Short explanation (for a 10-year-old):
Imagine the two pole tops as two points. The horizontal distance between their bases is 45 ft. One pole is 39 ft tall and the other is 15 ft tall, so the difference in their heights is 39 − 15 = 24 ft. That makes a right-angled triangle where the two legs are 45 ft (across the ground) and 24 ft (vertical difference). The shortest rope between the tops is the hypotenuse of that right triangle.
Use the Pythagorean theorem: hypotenuse = sqrt(45^2 + 24^2) = sqrt(2025 + 576) = sqrt(2601) = 51. So the shortest rope is 51 ft.
Evaluation of the student answer:
Student wrote: sqrt 2601. This is correct. Numerically, sqrt(2601) = 51, so the rope must be 51 ft long. The answer is accurate. To be fully clear, the student should show intermediate steps (vertical difference 24, show 45^2 + 24^2), and include units (ft).
Rubric (4-point scale):
- 4 Excellent: Correct method (Pythagoras), clear steps shown, correct calculation, units included (e.g., 51 ft).
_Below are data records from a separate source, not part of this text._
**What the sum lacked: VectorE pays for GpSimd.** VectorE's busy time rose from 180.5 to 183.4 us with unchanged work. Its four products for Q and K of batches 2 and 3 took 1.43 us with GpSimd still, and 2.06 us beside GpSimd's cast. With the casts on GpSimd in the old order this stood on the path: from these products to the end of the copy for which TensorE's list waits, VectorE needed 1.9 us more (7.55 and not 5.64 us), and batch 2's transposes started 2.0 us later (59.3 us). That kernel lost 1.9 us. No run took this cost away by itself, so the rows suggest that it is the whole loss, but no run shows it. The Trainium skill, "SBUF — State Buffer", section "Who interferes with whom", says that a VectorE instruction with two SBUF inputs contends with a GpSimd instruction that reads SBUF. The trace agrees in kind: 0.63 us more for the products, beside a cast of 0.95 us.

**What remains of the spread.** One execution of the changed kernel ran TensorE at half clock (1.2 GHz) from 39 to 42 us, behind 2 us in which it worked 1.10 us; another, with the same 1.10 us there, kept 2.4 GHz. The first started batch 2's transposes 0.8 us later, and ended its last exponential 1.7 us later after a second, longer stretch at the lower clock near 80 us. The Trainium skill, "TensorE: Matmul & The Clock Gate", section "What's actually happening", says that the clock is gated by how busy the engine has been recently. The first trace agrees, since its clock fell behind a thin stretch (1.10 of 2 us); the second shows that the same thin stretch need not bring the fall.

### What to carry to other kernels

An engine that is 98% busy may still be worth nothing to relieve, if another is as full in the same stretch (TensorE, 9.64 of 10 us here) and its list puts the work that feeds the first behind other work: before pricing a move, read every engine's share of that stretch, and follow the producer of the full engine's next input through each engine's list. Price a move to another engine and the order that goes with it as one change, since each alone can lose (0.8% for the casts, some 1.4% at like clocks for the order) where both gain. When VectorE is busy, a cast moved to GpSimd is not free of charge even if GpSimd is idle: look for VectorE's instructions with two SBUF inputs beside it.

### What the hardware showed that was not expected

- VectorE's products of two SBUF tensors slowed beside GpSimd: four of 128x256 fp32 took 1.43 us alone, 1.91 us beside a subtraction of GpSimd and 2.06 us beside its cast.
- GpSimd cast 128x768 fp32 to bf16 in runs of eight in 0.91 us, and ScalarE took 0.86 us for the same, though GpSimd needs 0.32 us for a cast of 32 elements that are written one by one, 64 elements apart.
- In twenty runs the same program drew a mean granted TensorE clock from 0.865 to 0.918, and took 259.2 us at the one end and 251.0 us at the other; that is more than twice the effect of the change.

- 3 Good: Correct result and method but missing one small detail (like an intermediate step or units).
- 2 Satisfactory: Some understanding shown but incomplete method or arithmetic errors; final answer may be incorrect.
- 1 Needs improvement: Little or no correct method; misunderstanding of triangle structure or arithmetic.
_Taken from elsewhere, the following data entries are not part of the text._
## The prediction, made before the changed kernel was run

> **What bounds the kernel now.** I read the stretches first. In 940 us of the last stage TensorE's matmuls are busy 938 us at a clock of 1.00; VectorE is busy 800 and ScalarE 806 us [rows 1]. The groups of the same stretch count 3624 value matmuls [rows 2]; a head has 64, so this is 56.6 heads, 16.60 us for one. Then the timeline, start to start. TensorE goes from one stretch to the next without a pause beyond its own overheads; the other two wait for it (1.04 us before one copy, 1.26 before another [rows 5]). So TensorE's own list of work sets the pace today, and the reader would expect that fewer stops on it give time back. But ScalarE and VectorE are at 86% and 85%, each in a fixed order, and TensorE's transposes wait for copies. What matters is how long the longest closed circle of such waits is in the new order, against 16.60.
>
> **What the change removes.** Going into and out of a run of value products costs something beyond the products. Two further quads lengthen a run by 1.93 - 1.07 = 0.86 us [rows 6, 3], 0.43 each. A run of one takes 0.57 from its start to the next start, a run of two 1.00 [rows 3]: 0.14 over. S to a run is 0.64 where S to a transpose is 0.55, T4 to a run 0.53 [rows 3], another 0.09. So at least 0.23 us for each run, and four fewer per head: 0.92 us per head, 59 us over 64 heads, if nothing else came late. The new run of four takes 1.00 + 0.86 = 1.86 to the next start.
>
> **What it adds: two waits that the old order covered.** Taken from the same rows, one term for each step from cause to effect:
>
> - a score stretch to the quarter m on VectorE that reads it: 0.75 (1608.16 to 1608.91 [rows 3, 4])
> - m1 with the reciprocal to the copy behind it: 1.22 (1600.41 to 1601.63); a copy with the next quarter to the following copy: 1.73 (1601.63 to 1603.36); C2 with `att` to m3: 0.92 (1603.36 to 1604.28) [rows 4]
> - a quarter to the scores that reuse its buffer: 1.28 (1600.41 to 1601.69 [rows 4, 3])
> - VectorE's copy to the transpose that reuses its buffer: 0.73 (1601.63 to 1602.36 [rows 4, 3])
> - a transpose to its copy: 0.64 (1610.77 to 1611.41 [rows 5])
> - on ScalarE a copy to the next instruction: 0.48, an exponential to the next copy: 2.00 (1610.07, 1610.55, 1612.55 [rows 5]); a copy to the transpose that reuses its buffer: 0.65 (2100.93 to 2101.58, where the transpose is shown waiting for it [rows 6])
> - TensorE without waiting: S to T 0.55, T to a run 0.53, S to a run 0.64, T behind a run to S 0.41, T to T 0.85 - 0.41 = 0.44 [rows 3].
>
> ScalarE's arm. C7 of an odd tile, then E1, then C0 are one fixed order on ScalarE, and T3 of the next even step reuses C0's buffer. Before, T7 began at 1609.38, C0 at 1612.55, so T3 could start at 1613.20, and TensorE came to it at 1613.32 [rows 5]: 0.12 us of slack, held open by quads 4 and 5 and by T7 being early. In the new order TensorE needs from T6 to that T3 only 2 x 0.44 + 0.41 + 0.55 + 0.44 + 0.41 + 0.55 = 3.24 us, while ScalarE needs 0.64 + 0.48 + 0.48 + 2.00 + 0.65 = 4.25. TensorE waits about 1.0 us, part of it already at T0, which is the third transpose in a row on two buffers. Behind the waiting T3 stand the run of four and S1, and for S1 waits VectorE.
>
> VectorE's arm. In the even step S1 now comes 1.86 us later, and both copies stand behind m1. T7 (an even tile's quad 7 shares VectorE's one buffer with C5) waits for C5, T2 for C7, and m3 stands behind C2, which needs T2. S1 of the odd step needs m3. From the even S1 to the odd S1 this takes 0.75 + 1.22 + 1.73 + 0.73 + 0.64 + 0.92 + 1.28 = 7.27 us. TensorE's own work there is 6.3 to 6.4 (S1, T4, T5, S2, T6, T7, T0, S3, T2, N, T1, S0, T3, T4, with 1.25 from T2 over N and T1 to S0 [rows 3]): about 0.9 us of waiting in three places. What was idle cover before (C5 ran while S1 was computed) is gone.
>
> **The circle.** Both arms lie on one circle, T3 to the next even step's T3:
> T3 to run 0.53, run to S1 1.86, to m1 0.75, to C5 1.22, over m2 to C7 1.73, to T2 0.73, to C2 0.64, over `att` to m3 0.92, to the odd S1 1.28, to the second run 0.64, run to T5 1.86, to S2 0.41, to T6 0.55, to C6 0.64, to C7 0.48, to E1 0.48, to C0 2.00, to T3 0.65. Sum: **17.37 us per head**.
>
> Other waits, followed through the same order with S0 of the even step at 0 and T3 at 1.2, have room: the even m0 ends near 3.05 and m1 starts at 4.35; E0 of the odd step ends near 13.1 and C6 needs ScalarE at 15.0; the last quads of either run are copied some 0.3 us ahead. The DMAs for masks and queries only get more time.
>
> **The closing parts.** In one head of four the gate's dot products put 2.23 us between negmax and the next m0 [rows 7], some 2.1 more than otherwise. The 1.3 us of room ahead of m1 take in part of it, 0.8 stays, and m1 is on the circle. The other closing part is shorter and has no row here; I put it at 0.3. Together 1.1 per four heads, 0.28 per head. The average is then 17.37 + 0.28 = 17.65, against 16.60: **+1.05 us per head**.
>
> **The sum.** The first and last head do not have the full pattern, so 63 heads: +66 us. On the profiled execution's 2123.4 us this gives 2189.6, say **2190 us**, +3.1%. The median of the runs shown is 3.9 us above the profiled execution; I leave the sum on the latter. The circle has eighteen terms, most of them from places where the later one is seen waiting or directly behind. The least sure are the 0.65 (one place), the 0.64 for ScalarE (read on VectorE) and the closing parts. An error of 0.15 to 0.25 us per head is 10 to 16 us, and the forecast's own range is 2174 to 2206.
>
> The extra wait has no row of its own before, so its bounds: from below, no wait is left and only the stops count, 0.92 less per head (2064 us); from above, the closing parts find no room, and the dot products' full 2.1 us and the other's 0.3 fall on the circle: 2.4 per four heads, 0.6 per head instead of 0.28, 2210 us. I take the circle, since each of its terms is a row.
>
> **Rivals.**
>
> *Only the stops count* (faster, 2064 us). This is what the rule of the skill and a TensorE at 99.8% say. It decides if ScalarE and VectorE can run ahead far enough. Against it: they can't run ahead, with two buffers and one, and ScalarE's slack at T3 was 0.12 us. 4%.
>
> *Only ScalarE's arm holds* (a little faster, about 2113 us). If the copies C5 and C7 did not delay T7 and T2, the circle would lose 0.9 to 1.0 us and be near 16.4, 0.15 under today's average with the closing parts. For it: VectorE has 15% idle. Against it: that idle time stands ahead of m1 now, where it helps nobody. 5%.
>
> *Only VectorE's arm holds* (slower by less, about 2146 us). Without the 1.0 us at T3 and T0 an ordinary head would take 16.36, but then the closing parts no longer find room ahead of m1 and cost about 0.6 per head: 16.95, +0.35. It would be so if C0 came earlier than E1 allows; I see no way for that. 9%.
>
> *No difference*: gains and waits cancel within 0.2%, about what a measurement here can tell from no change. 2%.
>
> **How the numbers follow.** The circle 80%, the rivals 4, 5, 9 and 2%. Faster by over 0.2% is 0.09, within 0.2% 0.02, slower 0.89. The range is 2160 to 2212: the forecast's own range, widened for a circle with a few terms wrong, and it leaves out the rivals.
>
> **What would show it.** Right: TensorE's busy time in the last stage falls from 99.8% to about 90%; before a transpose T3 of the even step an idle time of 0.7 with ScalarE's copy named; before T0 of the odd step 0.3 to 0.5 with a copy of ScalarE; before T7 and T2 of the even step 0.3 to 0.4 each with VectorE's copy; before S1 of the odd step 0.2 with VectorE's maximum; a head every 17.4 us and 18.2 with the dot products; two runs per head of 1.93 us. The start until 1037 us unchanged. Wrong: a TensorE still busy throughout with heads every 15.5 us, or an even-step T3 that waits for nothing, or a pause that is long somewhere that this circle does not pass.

Using this rubric, the student earns a 4 if they add the small missing details (intermediate steps and units). As written (just "sqrt 2601") it demonstrates correct reasoning but is brief — score: 3.5/4 (rounded to 4 with brief correction).
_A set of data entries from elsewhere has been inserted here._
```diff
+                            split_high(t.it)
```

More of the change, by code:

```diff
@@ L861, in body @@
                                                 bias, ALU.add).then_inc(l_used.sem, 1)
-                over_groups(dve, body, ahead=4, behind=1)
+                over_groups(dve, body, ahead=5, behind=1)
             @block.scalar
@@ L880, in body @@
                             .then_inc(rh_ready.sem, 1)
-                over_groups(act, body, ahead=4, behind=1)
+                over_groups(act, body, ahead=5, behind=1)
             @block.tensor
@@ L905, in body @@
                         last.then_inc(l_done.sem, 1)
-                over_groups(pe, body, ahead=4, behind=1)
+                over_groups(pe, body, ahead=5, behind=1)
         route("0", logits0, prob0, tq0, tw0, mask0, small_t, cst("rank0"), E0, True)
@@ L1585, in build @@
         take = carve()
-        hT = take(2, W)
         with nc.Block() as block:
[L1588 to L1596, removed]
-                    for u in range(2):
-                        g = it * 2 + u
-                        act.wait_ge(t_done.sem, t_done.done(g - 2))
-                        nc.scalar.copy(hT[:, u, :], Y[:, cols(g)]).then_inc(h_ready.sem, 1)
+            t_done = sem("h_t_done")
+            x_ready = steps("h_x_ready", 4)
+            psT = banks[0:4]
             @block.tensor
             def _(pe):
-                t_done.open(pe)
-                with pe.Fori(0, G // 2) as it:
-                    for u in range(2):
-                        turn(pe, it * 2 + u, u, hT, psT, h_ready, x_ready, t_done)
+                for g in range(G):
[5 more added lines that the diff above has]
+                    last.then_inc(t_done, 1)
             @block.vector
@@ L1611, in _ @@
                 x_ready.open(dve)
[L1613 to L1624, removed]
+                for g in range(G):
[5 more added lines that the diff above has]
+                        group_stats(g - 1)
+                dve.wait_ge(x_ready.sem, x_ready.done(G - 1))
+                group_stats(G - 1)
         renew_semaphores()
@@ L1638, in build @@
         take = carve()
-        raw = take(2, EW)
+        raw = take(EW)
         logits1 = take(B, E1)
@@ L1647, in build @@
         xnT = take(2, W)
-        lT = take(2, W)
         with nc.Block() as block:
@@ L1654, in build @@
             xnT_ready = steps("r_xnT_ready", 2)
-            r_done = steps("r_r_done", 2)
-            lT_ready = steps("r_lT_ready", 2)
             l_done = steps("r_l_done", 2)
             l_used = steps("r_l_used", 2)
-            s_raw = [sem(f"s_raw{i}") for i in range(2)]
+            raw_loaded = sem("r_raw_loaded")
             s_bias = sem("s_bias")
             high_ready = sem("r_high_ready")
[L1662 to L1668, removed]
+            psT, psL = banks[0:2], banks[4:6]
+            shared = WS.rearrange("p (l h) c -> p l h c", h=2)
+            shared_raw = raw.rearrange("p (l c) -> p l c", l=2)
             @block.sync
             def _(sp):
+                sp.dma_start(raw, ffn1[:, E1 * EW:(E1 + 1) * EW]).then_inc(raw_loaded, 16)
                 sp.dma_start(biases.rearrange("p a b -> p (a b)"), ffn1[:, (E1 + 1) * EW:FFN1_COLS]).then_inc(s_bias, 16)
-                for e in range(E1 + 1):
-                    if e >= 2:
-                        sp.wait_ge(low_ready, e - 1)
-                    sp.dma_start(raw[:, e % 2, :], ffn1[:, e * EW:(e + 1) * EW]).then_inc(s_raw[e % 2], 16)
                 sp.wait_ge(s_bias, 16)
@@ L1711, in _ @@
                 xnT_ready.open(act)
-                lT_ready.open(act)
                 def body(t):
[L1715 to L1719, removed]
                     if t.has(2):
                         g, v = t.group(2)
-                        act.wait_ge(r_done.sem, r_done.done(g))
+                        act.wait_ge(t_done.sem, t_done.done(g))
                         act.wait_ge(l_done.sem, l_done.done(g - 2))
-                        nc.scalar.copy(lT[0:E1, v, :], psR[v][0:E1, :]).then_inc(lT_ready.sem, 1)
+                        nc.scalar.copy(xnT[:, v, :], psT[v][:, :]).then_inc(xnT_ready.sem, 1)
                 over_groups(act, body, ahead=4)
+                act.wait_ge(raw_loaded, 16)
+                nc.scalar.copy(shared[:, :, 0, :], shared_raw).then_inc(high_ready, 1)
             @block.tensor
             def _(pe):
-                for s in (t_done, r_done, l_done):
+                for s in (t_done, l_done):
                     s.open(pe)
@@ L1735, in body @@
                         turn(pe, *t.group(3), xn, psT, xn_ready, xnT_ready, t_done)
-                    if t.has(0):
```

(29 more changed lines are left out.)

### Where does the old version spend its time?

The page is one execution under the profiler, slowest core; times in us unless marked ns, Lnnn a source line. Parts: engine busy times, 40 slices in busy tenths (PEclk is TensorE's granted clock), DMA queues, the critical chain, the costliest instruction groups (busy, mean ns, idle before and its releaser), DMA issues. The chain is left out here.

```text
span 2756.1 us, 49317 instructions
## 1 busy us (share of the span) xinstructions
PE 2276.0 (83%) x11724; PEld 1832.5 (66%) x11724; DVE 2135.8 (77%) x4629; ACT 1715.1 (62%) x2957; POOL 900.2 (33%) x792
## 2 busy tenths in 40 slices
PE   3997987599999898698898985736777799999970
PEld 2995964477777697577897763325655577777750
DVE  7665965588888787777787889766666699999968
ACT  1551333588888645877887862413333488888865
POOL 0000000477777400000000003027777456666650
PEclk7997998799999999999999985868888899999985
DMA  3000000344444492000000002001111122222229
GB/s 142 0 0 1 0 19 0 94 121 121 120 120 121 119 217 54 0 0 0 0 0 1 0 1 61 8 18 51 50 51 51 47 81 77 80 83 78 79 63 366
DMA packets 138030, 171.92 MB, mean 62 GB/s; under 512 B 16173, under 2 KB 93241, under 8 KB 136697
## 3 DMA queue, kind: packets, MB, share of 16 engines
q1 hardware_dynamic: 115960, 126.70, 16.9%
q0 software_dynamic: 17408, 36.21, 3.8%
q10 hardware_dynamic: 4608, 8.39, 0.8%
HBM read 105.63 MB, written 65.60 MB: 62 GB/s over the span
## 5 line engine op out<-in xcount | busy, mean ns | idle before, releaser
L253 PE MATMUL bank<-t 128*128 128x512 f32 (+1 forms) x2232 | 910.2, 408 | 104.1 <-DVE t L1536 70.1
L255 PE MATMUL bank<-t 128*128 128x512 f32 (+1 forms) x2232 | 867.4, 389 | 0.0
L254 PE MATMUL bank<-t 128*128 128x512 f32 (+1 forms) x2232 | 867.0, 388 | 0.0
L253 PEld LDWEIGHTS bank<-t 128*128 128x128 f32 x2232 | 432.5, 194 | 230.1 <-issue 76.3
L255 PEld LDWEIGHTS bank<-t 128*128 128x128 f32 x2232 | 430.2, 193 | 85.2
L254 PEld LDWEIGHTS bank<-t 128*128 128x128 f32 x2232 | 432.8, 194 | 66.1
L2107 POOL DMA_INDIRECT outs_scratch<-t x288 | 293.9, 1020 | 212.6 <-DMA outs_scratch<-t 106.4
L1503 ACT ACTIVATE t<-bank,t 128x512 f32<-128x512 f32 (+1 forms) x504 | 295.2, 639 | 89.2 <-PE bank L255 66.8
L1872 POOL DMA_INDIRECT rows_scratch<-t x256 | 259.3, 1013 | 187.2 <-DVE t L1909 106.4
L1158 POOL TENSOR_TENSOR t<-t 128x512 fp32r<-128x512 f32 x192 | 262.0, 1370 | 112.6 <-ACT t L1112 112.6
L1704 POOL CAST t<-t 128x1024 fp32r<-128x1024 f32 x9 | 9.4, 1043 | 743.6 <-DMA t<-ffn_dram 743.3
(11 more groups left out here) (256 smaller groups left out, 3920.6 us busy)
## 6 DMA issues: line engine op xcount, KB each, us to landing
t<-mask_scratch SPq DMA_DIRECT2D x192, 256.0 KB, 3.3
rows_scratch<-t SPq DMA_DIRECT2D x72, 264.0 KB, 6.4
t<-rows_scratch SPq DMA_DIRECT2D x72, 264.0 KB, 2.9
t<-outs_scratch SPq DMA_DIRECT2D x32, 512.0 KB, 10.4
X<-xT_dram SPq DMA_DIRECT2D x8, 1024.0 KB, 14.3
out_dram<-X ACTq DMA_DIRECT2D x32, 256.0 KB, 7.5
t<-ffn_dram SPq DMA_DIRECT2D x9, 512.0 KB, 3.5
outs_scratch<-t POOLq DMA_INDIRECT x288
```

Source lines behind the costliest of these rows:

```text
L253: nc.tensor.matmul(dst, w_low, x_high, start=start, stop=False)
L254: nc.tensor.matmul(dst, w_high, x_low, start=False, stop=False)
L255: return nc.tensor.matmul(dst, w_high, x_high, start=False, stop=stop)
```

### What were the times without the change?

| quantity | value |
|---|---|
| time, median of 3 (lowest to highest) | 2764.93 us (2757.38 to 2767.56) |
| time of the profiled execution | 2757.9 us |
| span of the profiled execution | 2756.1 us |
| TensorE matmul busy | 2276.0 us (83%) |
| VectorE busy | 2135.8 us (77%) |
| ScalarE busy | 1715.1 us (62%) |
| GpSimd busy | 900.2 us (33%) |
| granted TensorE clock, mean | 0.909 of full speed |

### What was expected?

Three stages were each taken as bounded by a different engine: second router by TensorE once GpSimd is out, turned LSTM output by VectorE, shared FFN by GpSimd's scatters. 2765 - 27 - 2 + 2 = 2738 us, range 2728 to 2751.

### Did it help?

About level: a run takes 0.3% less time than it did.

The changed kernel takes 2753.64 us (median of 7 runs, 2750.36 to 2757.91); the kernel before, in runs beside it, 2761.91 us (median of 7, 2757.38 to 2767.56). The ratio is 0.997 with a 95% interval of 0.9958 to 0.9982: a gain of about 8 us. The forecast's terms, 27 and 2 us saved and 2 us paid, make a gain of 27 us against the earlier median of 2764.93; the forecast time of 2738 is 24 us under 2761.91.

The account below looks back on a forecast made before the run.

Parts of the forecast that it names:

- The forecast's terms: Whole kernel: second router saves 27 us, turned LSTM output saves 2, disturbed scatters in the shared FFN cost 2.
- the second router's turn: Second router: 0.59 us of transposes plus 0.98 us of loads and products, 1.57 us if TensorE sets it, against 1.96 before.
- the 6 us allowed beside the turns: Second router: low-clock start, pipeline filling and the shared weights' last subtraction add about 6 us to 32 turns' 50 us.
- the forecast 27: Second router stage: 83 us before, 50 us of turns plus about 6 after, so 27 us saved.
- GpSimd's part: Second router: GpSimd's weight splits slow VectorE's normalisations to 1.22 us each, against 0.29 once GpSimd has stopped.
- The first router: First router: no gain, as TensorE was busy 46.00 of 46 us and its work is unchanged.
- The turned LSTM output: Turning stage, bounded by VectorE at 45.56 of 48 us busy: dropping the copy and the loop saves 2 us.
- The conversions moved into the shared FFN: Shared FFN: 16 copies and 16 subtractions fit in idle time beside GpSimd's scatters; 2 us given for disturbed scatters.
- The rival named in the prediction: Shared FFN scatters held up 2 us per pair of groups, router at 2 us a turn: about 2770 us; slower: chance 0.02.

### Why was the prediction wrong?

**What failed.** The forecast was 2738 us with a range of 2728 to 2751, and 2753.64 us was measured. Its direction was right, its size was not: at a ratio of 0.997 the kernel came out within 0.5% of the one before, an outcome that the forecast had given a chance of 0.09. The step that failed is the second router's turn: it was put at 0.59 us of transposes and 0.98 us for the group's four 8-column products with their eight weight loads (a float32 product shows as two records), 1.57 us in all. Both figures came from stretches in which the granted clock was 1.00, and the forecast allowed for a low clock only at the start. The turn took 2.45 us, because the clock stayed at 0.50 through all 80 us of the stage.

ACARA v9 mapping: Aligned with Measurement and Geometry content — applying the Pythagorean theorem to solve problems (Year 5/6 level).
Teacher comments (200 words, in a Nigella Lawson cadence):
In the warm hush of a kitchen on a gentle afternoon, I admire how you set your maths out — simple, direct and honest. You saw two upright poles, a slice of open air between them, and you reached for the shortest line that joins their tops. That clarity is like butter melting into hot toast. You used Pythagoras — a classic, reliable recipe — and arrived at sqrt(2601). It is a beautiful number, exact and satisfying: it is 51 feet. This solution shows that you understand horizontal and vertical differences, and how they combine to make a right-angled triangle. To lift this further, always write the intermediate steps: 39 − 15 = 24 (vertical difference), 45 (horizontal distance), then sqrt(45^2 + 24^2) = sqrt(2025 + 576) = sqrt(2601) = 51 ft. That small habit is like adding a pinch of salt — it clarifies and deepens flavour. For next time, check units and label your diagram. Mapped to ACARA v9: Measurement and Geometry — investigate lengths and apply the Pythagorean theorem to solve problems (Year 5/6). Keep cooking with numbers; your intuition is deliciously on cue. Well-presented work like this invites more complex recipes — try varied numbers and enjoy discovery today.